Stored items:
################

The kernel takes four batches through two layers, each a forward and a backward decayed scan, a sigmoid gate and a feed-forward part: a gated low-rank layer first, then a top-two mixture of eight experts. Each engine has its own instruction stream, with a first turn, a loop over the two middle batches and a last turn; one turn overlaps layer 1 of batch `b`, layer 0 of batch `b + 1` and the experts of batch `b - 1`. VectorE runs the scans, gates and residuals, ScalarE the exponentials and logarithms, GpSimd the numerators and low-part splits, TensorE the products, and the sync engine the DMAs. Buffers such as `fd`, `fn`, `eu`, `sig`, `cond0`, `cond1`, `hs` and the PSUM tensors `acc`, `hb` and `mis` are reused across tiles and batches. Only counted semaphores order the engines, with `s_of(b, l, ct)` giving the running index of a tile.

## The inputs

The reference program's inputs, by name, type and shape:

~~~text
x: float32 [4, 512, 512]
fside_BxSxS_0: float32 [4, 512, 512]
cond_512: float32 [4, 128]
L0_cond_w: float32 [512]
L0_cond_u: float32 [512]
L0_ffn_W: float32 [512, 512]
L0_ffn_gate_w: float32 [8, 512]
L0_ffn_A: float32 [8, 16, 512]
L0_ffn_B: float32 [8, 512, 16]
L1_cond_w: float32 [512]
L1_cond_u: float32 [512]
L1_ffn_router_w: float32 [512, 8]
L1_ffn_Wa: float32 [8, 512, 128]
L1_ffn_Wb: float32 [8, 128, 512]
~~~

################

# EXERCISE DETAILS
Retrieve every line above holding the word "inputs".

# WRITTEN RESPONSE
## The inputs
The reference program's inputs, by name, type and shape:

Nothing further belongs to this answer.